Data Block Start

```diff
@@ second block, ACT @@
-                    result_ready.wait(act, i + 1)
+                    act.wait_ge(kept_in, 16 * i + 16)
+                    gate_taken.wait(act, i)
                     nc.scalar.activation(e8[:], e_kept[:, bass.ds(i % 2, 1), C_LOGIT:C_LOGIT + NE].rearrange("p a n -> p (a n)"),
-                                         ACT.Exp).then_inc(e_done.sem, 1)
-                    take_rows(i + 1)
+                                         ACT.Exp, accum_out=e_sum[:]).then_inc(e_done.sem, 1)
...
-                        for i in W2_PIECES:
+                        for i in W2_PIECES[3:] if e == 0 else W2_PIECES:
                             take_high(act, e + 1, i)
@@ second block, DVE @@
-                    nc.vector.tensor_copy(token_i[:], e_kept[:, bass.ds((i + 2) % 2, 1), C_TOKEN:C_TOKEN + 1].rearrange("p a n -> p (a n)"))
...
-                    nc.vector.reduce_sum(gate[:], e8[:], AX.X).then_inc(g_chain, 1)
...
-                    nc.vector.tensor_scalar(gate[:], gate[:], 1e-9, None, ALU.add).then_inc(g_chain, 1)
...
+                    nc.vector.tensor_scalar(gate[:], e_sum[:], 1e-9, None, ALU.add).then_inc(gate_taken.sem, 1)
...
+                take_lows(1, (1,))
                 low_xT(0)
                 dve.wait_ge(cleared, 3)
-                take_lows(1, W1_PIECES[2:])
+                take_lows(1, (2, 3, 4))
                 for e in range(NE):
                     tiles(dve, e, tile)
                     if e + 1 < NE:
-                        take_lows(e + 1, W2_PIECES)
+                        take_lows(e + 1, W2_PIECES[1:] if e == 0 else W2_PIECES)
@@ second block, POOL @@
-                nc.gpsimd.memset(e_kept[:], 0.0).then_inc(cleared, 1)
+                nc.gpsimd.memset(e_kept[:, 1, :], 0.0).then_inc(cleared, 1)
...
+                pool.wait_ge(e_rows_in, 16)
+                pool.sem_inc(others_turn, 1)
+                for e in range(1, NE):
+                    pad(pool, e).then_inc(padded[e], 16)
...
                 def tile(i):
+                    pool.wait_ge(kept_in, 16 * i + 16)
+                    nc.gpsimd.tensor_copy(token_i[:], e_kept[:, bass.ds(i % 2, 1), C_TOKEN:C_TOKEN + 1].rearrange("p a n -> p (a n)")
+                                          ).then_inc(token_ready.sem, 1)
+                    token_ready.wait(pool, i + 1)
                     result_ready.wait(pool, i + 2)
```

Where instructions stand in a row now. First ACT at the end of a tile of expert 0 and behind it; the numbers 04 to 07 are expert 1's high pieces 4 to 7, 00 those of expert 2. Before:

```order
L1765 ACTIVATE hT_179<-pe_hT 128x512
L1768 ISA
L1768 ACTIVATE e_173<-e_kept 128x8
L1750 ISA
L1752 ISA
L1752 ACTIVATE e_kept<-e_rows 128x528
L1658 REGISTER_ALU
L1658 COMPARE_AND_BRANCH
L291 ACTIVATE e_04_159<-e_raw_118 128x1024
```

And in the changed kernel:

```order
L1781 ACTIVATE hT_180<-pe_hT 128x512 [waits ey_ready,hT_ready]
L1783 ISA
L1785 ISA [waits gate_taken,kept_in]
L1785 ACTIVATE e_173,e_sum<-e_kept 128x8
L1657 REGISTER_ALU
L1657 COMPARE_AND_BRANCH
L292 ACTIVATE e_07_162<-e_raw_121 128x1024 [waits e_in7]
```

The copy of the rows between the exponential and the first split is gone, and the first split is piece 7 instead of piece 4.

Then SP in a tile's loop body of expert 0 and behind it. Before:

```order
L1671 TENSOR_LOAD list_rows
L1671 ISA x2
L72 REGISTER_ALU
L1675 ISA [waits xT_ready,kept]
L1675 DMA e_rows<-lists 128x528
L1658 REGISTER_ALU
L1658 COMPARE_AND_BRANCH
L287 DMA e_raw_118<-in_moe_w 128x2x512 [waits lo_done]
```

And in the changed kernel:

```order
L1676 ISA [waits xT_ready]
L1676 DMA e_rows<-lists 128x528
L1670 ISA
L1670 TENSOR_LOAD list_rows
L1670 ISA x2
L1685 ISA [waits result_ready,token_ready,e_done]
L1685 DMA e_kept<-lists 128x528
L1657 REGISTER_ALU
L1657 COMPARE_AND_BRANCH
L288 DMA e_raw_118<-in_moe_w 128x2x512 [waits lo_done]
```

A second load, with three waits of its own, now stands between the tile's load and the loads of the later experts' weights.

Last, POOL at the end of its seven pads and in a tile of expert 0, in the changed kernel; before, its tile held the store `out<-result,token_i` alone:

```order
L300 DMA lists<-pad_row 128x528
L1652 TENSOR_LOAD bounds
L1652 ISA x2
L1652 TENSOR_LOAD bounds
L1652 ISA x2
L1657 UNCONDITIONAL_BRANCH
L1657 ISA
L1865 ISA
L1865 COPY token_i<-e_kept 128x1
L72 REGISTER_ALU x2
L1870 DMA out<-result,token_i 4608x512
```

Data Block End

# What the task asks
Only lines with the string "between" belong in the answer; copy each of them from the listing.

# Answer for this exercise
The copy of the rows between the exponential and the first split is gone, and the first split is piece 7 instead of piece 4.
A second load, with three waits of its own, now stands between the tile's load and the loads of the later experts' weights.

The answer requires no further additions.